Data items
↓
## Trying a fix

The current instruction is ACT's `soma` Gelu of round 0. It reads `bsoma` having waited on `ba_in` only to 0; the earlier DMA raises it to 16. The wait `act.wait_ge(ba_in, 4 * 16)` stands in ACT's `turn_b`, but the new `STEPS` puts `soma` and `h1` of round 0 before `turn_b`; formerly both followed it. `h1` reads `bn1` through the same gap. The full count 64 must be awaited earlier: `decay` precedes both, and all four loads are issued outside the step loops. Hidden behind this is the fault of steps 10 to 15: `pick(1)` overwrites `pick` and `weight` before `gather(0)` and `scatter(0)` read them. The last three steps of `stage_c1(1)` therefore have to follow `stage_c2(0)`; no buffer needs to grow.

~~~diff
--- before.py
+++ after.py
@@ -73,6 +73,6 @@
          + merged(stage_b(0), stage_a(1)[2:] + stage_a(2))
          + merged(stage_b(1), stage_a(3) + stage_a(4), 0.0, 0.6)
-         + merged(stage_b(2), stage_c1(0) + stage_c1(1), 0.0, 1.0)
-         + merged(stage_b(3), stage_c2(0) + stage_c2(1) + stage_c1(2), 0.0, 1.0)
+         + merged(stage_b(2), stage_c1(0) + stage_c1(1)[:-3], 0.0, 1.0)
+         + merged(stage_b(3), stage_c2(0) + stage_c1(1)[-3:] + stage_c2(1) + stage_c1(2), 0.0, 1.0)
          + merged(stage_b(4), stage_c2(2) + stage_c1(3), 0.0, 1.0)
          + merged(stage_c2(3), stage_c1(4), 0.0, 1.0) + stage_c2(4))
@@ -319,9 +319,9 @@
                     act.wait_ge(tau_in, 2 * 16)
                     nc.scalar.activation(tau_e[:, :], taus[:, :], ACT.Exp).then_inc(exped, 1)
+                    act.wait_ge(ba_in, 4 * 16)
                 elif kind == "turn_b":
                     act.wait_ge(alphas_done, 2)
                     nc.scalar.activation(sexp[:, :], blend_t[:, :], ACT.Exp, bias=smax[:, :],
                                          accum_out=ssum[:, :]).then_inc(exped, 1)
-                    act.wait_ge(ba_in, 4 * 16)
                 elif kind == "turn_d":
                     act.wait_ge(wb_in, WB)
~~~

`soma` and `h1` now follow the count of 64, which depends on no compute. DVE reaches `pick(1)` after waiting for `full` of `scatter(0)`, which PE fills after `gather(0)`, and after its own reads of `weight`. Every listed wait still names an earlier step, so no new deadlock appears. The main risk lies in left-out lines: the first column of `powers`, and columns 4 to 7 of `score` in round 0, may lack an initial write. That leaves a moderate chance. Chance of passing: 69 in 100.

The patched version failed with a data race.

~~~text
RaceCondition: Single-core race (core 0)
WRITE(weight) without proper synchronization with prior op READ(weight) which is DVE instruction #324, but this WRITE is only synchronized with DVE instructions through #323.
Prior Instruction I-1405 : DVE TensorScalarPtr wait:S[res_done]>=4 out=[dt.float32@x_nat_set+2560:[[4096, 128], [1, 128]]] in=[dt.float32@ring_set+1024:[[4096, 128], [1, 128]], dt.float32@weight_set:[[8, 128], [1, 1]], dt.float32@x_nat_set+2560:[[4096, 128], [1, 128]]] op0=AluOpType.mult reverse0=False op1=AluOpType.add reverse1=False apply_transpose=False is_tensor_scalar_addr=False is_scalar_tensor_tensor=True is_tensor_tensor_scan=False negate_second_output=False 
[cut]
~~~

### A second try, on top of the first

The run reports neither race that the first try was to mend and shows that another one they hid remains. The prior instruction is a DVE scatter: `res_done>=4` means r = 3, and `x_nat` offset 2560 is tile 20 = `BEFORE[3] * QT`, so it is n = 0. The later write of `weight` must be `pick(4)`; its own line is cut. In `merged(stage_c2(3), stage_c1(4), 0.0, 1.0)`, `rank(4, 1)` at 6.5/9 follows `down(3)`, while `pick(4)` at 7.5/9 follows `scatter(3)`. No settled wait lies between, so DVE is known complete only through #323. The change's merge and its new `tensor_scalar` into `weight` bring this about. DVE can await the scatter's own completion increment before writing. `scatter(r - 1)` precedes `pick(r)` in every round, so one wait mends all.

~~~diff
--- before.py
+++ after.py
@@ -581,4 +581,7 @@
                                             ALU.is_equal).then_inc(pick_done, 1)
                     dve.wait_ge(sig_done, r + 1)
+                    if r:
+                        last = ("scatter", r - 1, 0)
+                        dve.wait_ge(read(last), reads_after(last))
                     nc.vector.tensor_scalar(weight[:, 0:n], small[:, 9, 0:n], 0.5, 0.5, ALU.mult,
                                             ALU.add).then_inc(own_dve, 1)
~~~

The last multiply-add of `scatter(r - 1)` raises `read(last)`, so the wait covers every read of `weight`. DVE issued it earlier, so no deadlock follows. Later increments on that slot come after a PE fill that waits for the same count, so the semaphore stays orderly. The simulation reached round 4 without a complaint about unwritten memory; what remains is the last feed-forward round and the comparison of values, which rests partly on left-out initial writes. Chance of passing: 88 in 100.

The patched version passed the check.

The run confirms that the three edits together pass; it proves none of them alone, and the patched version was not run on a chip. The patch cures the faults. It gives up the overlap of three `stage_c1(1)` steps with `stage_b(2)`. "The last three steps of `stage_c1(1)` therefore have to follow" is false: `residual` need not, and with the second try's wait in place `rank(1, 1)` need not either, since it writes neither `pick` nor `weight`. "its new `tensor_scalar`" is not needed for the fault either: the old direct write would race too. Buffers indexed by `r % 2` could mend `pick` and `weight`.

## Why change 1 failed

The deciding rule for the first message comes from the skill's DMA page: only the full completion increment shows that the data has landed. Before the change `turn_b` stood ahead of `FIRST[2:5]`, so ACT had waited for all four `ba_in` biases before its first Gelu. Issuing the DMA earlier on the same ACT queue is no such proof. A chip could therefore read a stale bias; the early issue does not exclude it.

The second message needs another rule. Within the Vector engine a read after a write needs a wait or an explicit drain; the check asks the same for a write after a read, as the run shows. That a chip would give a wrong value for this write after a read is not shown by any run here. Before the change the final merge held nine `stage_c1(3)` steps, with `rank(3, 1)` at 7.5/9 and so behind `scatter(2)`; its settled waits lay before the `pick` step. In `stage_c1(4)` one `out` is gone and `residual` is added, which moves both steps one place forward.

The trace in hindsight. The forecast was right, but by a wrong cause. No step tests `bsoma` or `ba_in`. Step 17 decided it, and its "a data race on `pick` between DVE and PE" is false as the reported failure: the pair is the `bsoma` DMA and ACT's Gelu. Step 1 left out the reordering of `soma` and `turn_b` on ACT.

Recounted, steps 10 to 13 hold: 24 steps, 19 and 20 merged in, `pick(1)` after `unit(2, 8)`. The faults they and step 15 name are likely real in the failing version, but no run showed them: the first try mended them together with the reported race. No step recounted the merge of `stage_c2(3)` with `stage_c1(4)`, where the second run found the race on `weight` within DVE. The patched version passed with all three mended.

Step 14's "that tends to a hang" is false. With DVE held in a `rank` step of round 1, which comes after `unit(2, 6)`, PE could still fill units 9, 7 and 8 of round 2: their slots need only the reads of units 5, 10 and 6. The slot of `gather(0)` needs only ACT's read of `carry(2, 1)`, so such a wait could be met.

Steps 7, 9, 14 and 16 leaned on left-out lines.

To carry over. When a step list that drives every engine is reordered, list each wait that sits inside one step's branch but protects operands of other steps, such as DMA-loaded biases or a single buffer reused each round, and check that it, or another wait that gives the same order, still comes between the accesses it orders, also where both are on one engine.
↑
* **TASK DIRECTIONS**
Please give back the records exactly as written, beginning at the first line and including the line that holds "stage_c1(1)[-3:] + stage_c2(1) + stage_c1(2), 0.0, 1.0)" as the last.

* **RESULT**
## Trying a fix

The current instruction is ACT's `soma` Gelu of round 0. It reads `bsoma` having waited on `ba_in` only to 0; the earlier DMA raises it to 16. The wait `act.wait_ge(ba_in, 4 * 16)` stands in ACT's `turn_b`, but the new `STEPS` puts `soma` and `h1` of round 0 before `turn_b`; formerly both followed it. `h1` reads `bn1` through the same gap. The full count 64 must be awaited earlier: `decay` precedes both, and all four loads are issued outside the step loops. Hidden behind this is the fault of steps 10 to 15: `pick(1)` overwrites `pick` and `weight` before `gather(0)` and `scatter(0)` read them. The last three steps of `stage_c1(1)` therefore have to follow `stage_c2(0)`; no buffer needs to grow.

~~~diff
--- before.py
+++ after.py
@@ -73,6 +73,6 @@
          + merged(stage_b(0), stage_a(1)[2:] + stage_a(2))
          + merged(stage_b(1), stage_a(3) + stage_a(4), 0.0, 0.6)
-         + merged(stage_b(2), stage_c1(0) + stage_c1(1), 0.0, 1.0)
-         + merged(stage_b(3), stage_c2(0) + stage_c2(1) + stage_c1(2), 0.0, 1.0)
+         + merged(stage_b(2), stage_c1(0) + stage_c1(1)[:-3], 0.0, 1.0)
+         + merged(stage_b(3), stage_c2(0) + stage_c1(1)[-3:] + stage_c2(1) + stage_c1(2), 0.0, 1.0)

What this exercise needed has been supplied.